H5Dread_multi for distinct datasets


Good afternoon,

We’re looking at H5Dread_multi to read from multiple (1000s or more) datasets in a single call. Reading the [RFC] the new feature seems very promising, i.e. to my understanding the idea is to compute a list of offsets and sizes to read, sort the list by file offset, (maybe add checks to remove overlapping regions or join reads separated by small gaps), read collectively using MPI I/O. Then somehow HDF5 needs to convert the bytes to something the user expects (decompression, big/small endian, etc.).

To a naive reader none of this requires the following condition:

All datasets must be in the same HDF5 file, and each unique dataset may only be listed once. If this function is called collectively in parallel, each rank must pass exactly the same list of datasets in dset_id , though the other parameters may differ.

Our use case is that each MPI rank wants to read mostly distinct datasets; and therefore doesn’t seem to naturally satisfy the restriction mentioned above. The details about how many and how big each dataset is, have been described here [1]. However, feel free to ask for further information as needed.

We have the following questions:

  1. Is H5Dread_multi intended to work in our usecase? If yes:
    1. How would we use it? One idea would be to: exchange the names of all datasets; open all datasets on every MPI rank; and tell almost every MPI rank to read 0 elements. I’m skeptical of this approach, because it in some ways it increases the size of the problem proportional to the number of MPI ranks in order to benefit from improved access patterns to the parallel filesystem.
    2. Can HIDs be MPI_Allgathered or are only valid in the process they were created?
  2. If not: can this feature be extended to support the case of many small groups? Are there any plans to do so?

Thank you for your time and help.


Here’s one of the classical references on the matter Combining I/O Operations for Multiple Array Variables in Parallel NetCDF for some background.

I think this is an assumption to simplify the implementation. Since you can combine multiple selections (via union, etc.), why would you have two separate selections for the same dataset?

This is just a restatement of “collectively,” which applies everywhere.

Yes, but given your use case “that each MPI rank wants to read mostly distinct datasets,” the construction of the handle arrays, etc., would be rather tedious, as you’ve pointed out.

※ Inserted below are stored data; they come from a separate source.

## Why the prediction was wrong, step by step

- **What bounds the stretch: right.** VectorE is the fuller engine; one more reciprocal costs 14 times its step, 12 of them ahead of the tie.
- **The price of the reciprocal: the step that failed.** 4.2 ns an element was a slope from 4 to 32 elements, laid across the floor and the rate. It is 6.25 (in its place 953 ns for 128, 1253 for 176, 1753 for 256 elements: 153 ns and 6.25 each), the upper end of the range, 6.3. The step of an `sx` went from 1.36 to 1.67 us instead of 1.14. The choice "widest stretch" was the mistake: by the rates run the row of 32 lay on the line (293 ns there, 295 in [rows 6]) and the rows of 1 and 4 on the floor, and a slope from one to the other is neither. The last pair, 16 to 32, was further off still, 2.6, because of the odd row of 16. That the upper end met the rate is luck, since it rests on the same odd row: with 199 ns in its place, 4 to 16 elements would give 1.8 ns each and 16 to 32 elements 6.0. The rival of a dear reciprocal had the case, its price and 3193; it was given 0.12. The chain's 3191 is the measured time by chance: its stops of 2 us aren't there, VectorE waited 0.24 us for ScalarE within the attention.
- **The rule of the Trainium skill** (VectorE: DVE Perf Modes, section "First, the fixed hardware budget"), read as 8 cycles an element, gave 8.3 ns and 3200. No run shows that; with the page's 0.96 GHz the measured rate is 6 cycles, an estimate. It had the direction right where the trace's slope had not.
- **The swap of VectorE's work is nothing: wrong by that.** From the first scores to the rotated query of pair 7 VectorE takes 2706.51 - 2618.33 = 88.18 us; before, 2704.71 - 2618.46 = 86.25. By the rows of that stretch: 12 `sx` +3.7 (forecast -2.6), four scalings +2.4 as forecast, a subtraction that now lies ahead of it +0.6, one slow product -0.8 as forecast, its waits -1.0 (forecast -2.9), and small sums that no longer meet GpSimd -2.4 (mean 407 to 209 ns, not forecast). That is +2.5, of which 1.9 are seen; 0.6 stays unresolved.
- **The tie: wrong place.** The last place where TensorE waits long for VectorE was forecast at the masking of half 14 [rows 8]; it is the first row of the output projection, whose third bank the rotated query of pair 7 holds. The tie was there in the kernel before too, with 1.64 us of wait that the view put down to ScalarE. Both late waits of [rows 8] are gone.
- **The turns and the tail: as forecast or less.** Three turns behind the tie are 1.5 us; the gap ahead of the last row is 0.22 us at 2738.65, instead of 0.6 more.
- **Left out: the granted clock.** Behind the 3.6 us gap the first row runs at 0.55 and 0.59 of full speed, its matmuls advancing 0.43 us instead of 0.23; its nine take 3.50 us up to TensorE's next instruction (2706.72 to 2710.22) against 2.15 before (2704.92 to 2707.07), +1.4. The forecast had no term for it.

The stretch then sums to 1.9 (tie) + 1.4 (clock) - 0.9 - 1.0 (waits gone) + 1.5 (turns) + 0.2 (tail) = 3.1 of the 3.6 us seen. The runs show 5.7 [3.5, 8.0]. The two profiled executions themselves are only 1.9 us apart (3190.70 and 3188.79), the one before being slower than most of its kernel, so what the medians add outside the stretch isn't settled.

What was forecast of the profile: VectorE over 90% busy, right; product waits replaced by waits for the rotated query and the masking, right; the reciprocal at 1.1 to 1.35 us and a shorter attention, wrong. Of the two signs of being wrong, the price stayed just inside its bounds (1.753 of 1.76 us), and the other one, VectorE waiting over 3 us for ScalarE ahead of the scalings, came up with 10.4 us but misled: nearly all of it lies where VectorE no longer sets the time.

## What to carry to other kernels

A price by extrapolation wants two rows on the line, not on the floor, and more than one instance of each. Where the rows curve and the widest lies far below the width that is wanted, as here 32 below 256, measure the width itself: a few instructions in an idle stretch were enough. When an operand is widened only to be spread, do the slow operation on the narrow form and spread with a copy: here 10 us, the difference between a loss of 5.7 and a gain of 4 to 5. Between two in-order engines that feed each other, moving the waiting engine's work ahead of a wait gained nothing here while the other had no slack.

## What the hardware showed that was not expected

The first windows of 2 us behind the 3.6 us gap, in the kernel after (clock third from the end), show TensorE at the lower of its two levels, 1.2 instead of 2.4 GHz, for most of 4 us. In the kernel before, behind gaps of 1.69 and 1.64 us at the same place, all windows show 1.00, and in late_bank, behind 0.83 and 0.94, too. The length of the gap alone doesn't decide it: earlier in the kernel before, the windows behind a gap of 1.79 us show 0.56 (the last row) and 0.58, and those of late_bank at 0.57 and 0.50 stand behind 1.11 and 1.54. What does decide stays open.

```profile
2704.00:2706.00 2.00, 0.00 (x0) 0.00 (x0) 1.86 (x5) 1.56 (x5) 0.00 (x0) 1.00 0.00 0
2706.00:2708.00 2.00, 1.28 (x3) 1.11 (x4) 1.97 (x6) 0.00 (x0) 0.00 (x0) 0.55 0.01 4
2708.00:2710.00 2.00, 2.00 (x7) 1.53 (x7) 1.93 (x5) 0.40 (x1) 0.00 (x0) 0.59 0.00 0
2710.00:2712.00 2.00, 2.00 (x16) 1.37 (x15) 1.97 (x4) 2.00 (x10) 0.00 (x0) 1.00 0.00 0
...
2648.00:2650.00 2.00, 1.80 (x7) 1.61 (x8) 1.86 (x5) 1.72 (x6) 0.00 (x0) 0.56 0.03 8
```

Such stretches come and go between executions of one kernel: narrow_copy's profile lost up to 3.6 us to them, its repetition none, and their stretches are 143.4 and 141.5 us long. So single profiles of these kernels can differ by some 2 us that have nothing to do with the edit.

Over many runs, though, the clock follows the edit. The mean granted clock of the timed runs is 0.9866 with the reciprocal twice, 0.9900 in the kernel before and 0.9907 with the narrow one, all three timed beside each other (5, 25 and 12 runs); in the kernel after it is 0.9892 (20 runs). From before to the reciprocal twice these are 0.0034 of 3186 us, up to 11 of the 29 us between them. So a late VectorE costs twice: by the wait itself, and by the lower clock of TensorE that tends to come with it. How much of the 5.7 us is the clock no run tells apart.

No, they are library instance (process) local.

I can’t answer that question, and others should chime in.



From a performance perspective, your best bet is to have global points and structure datasets plus descriptors (offsets and ranges). You can dress that up w/ a navigational structure for situations where people expect to find groups and small (virtual) datasets, but you want to keep those link chases out of the I/O path. With the descriptors in memory (and the mapping to path names), you can at least sort and fuse the accesses on a per-rank basis or implement a fancier scheme where you might do a global sort, etc.



Thank you for both responses. We’ll certainly try the global structure, independent of the discussion here. Exactly because it’ll allow the kind of optimizations you’re describing.

What prompted the question is that in my mental image of H5Dread_multi, we’ll reach a stage where each MPI rank has a list of (offset, size) pairs to be read. The offset and size refer to the same file. Note that at this stage notions such as datasets have been lost. The types of optimization we’re talking about could conceptually also be applied to this list.

Given the restrictions imposed by HDF5 and your response, I suspect there’s an important flaw in my mental image of how HDF5 or MPI-I/O works internally.

Once again thank you for the responses. They help understand how we’d use the feature.